■ To do
Below are records. Copy every line with "queries" in it.

■ Data listing

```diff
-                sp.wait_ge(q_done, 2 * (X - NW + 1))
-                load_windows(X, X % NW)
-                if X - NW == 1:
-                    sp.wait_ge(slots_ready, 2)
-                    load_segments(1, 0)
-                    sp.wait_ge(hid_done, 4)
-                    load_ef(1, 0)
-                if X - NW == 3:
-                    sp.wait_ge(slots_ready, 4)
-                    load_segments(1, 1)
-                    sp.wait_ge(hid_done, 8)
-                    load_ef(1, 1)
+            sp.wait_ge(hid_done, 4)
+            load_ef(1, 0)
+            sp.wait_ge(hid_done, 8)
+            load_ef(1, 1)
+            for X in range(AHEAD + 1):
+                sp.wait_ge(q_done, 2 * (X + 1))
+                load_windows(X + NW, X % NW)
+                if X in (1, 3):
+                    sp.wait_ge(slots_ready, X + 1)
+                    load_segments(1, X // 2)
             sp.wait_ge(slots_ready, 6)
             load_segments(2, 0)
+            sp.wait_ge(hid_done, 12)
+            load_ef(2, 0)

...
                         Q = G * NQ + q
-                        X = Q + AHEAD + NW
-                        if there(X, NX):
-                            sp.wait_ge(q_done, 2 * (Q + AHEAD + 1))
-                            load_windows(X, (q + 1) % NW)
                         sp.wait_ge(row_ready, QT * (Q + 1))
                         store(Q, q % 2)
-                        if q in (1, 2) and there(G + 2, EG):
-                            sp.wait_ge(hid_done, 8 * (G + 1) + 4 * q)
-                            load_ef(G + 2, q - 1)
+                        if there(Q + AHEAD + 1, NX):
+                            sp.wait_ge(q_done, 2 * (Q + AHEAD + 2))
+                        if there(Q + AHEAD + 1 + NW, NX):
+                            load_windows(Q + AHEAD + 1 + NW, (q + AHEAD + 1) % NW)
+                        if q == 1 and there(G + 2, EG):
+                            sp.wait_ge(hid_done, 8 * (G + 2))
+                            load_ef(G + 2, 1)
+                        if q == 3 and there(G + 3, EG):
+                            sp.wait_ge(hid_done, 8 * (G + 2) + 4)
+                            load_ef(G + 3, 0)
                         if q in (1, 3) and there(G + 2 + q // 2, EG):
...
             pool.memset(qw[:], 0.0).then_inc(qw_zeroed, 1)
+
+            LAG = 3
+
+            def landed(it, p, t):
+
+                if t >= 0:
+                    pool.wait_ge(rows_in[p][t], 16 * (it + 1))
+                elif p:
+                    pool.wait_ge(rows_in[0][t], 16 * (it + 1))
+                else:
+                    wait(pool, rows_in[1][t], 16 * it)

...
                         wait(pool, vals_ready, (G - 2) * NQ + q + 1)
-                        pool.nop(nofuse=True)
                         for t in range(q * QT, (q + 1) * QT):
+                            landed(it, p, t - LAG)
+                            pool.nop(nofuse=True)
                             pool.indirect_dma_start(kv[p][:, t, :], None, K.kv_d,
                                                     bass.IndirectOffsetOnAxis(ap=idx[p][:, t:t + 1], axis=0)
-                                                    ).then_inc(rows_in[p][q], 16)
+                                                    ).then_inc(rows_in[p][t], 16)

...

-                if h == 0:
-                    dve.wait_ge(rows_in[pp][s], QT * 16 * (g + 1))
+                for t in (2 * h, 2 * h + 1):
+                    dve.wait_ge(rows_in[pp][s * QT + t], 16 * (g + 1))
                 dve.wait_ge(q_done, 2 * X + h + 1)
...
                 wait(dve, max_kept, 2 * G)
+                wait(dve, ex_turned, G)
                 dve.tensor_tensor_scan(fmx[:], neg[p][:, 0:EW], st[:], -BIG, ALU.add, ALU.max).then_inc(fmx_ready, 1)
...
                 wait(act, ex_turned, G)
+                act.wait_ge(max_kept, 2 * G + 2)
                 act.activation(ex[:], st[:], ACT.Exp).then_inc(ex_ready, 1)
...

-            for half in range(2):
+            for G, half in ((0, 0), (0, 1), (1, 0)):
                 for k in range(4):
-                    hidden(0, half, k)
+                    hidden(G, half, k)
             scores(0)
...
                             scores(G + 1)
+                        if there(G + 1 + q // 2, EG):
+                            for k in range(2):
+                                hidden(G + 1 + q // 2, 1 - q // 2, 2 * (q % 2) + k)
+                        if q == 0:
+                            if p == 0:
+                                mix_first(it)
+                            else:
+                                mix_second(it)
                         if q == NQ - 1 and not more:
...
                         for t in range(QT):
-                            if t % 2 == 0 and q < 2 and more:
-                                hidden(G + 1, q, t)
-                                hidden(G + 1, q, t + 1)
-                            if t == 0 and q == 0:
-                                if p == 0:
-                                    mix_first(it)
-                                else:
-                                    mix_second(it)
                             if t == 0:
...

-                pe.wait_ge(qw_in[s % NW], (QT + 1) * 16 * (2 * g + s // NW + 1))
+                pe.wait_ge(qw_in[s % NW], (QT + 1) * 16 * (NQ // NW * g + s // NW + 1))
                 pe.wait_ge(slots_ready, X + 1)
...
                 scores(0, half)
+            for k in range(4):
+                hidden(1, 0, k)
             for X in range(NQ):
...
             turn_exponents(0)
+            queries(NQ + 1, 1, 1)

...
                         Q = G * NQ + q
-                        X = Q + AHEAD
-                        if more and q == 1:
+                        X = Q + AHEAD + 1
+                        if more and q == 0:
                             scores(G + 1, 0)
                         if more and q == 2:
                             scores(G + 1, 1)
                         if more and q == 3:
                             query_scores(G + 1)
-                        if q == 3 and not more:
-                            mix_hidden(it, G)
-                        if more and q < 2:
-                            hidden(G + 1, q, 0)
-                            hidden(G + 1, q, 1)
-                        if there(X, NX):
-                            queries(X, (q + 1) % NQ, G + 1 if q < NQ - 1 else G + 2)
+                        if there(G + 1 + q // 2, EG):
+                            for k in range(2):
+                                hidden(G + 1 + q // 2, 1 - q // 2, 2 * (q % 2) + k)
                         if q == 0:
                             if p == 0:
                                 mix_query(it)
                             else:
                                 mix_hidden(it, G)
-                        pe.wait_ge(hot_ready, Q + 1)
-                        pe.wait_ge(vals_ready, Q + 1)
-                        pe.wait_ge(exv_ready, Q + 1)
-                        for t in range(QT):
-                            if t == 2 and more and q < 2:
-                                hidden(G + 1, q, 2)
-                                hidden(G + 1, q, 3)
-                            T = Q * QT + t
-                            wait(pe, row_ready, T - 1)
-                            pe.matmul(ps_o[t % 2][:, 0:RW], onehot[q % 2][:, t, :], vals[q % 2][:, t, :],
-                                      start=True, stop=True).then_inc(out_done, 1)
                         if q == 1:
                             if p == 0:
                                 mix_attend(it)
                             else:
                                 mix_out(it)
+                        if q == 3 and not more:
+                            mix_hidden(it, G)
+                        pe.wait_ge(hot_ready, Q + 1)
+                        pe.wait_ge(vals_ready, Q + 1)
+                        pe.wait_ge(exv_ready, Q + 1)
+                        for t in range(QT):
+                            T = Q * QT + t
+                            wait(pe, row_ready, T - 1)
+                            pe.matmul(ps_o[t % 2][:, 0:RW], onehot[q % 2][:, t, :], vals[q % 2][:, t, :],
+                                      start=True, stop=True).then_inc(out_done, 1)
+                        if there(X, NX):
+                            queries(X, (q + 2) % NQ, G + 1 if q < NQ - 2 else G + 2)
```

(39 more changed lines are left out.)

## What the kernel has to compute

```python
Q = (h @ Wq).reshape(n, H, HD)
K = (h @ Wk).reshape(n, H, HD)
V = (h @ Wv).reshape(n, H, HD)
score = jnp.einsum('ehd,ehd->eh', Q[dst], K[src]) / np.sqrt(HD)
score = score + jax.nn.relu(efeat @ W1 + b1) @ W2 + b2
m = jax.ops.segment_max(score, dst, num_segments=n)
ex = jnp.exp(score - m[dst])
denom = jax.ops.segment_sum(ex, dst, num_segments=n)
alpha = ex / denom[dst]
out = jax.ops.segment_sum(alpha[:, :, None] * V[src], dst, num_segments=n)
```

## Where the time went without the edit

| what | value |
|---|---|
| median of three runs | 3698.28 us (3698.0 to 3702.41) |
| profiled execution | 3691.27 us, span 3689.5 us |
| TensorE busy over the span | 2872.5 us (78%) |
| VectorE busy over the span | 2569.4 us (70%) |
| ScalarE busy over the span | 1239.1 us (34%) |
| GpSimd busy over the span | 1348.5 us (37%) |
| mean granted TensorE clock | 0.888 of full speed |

■ Answer
+            queries(NQ + 1, 1, 1)
-                            queries(X, (q + 1) % NQ, G + 1 if q < NQ - 1 else G + 2)
+                            queries(X, (q + 2) % NQ, G + 1 if q < NQ - 2 else G + 2)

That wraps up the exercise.